De Jong173, que foi psiquiatra na Guiné concorda que não se pode fazer diagnósticos baseados somente no DSM, defendendo que na revisão do DSM devem estar presentes antropólogos, por estes serem quem melhor conhece e interpreta as diferenças culturais que devem ser levadas em conta nesta nova versão do manual.

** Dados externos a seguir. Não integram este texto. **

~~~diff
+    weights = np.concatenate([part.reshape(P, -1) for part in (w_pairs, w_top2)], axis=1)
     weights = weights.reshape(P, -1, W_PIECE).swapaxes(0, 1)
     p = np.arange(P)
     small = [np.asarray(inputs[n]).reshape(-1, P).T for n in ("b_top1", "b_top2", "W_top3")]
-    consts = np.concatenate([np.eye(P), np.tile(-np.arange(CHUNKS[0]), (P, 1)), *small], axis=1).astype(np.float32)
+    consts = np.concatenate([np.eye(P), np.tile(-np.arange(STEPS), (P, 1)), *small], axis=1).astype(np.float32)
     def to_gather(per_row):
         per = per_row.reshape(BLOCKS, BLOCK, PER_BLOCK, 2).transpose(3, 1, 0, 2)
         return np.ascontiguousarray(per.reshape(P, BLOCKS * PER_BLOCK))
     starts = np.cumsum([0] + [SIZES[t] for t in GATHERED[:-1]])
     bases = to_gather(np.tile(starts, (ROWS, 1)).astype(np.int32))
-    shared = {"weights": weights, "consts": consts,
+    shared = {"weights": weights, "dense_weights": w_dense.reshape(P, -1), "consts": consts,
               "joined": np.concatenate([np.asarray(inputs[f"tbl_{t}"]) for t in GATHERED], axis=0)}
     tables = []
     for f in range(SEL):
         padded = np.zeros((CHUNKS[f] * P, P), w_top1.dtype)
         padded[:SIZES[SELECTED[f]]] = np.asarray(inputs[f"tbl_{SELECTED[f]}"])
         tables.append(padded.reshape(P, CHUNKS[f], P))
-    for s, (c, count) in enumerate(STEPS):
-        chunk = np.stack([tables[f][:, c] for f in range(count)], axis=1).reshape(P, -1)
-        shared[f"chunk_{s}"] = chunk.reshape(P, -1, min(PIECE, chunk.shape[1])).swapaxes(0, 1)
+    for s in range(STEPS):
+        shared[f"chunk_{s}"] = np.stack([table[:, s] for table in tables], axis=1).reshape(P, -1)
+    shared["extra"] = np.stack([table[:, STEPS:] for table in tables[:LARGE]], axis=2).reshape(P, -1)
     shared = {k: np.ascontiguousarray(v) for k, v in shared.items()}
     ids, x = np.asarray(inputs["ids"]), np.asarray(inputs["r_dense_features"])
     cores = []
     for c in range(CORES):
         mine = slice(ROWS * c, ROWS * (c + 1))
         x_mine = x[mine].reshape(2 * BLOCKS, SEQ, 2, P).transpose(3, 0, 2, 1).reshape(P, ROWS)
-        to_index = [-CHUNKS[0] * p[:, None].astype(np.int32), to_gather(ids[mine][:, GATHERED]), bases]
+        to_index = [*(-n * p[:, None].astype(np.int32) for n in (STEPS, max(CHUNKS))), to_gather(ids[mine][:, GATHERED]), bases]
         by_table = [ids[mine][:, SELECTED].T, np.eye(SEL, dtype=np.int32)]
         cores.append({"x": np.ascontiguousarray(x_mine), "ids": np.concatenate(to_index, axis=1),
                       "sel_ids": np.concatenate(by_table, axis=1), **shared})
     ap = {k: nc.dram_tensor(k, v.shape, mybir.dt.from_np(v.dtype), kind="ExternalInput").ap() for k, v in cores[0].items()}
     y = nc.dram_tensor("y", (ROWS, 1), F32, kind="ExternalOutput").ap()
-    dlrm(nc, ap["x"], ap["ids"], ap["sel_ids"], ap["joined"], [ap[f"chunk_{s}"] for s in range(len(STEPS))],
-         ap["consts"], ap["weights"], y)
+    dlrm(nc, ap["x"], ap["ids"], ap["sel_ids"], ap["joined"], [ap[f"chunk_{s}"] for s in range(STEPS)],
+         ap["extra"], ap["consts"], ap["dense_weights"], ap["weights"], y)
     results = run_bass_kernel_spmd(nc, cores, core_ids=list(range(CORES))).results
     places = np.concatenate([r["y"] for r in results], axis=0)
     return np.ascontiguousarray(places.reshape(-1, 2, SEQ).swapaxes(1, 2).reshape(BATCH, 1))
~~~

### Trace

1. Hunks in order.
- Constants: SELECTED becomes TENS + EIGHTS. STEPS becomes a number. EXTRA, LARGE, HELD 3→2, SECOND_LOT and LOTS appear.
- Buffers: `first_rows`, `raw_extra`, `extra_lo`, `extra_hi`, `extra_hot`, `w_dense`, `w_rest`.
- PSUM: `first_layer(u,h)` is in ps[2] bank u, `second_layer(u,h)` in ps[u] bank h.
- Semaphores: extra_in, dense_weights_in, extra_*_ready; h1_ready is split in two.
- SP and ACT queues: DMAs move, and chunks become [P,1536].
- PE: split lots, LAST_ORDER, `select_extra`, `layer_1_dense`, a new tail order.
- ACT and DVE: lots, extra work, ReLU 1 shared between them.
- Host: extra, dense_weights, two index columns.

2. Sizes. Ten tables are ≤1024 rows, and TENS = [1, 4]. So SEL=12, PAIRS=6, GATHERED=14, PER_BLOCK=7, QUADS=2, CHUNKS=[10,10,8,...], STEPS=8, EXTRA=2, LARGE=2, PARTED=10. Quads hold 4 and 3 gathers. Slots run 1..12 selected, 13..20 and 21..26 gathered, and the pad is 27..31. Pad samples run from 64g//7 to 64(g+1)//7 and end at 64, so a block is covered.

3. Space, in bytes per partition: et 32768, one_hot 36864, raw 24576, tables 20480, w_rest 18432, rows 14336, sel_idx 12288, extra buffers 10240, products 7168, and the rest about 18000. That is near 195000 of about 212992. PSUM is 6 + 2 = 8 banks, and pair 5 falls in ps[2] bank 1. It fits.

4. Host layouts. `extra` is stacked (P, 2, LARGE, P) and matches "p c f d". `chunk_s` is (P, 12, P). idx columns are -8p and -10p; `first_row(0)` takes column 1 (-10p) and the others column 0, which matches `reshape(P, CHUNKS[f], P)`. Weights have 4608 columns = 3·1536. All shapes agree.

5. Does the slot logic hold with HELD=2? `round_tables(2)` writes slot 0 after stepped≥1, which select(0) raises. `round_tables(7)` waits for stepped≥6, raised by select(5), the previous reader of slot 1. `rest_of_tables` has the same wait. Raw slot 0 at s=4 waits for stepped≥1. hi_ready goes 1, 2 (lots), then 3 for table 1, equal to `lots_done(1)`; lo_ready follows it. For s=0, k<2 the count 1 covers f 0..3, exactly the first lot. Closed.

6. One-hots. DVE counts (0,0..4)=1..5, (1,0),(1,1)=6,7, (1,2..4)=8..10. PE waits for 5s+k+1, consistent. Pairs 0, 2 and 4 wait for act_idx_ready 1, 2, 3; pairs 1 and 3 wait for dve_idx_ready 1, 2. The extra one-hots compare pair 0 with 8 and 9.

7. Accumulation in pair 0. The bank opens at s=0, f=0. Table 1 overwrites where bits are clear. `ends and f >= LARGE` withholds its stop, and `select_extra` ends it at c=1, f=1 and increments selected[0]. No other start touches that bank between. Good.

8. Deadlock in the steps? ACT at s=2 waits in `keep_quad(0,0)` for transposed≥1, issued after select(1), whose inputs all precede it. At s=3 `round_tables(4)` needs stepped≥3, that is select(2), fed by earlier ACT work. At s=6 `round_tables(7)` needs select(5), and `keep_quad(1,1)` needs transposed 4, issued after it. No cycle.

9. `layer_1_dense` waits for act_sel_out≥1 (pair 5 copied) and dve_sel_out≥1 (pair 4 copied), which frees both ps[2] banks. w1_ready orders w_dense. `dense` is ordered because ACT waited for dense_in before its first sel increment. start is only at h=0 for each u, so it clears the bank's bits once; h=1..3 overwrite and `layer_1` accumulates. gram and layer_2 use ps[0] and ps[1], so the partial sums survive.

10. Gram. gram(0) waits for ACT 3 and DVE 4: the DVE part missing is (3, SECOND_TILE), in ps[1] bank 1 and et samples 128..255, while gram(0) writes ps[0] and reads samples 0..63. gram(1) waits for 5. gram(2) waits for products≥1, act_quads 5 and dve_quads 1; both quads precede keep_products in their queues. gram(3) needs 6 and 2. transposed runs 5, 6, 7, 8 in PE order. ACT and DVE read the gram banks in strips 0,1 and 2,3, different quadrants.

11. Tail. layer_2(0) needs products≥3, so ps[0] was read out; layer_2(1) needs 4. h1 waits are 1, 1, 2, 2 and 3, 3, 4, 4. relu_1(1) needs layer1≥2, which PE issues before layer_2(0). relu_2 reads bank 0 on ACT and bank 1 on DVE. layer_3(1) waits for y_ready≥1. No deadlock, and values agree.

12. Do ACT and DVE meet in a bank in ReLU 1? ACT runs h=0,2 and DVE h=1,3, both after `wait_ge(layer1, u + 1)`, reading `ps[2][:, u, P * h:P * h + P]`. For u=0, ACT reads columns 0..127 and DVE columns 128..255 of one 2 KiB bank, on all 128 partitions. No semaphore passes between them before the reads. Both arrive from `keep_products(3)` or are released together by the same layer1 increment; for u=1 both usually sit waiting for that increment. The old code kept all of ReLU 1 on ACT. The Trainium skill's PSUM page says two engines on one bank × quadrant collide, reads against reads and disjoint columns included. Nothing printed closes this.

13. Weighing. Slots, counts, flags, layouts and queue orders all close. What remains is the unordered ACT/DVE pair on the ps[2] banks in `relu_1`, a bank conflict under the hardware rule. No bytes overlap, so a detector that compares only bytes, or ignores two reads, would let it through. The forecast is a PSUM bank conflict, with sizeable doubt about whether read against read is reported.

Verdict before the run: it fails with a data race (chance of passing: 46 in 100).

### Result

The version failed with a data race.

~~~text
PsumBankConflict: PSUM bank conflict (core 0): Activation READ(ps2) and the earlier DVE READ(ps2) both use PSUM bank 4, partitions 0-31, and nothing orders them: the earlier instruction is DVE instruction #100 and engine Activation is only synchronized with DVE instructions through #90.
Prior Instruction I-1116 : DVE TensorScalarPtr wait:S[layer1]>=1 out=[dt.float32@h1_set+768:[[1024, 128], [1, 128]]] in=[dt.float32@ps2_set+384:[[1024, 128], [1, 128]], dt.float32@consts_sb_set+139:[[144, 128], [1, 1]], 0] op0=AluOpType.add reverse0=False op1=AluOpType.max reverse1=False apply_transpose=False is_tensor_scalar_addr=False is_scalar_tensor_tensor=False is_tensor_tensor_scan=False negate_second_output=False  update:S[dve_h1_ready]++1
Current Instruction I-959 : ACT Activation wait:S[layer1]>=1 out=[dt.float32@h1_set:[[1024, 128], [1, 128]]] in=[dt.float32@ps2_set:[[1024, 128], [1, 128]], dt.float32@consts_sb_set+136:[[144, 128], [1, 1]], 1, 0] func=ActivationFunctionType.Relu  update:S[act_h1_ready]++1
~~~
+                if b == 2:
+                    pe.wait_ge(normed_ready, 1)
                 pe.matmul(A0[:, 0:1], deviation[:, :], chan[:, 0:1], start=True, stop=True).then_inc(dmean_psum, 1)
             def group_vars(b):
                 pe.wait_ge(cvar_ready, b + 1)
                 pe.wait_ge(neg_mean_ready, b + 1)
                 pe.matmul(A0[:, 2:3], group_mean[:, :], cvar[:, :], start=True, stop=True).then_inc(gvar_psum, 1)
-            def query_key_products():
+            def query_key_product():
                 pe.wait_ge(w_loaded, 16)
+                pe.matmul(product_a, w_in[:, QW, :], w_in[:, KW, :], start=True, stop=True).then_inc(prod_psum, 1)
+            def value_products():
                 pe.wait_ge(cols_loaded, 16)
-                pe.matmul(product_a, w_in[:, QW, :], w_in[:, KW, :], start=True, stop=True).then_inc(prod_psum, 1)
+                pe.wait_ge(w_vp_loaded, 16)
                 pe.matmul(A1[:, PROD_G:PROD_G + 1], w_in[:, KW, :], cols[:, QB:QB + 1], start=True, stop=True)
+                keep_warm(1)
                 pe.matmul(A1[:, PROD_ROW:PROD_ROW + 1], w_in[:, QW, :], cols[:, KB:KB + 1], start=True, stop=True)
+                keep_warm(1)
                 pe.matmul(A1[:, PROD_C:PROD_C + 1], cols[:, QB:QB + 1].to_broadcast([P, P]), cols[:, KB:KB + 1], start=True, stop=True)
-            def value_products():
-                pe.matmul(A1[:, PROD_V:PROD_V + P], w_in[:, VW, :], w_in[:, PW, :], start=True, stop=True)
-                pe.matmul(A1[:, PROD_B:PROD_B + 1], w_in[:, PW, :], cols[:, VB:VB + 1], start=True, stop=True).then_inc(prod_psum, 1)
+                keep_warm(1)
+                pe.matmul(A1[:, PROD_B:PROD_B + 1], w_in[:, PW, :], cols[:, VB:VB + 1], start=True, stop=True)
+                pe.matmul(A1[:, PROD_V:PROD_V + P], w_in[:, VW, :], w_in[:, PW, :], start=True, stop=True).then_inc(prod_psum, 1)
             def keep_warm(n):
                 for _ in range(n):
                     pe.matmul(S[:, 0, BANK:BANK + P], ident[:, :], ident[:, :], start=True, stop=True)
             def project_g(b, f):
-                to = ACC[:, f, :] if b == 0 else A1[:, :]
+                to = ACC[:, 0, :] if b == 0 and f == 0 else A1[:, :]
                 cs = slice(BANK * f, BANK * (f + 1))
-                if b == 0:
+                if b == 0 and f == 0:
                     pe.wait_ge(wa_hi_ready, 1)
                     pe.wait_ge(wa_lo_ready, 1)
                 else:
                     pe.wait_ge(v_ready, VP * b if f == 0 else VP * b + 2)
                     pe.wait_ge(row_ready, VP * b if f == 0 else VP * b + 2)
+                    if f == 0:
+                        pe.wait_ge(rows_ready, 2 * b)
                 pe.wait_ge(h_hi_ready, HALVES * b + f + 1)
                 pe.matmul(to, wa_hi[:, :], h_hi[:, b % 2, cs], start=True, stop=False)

Segundo Pires (2002, p. 27) a depressão “é um conjunto de reações psicofisiológicas, e outras, perante acontecimentos reais ou imaginados, nos quais a pessoa se sente literalmente afundada”.

Por outro lado Matos (2007, p. 451) refere a importância em “Desmedicalizar, despsiquiatrizar” uma vez que também para ele as perturbações psíquicas resultam de uma história com várias “vicissitudes relacionais”.

Tal como William Glasser174 (2011) psiquiatra americano, que levantou uma enorme polémica ao acusar os seus colegas de quererem diagnosticar os clientes com doenças mentais e prescreverem medicamentos, quando o problema destes era sofrerem de infelicidade e não de distúrbios mentais.

Fica-nos então a reflexão, tal como Watters refere: “We are engaged in the grand project of Americanizing the world’s understanding of the human mind” (Watters, 2010, p. 1), em que as perturbações mentais são vistas como universais tanto na forma como na sintomatologia e em que os tratamentos foram standardizados.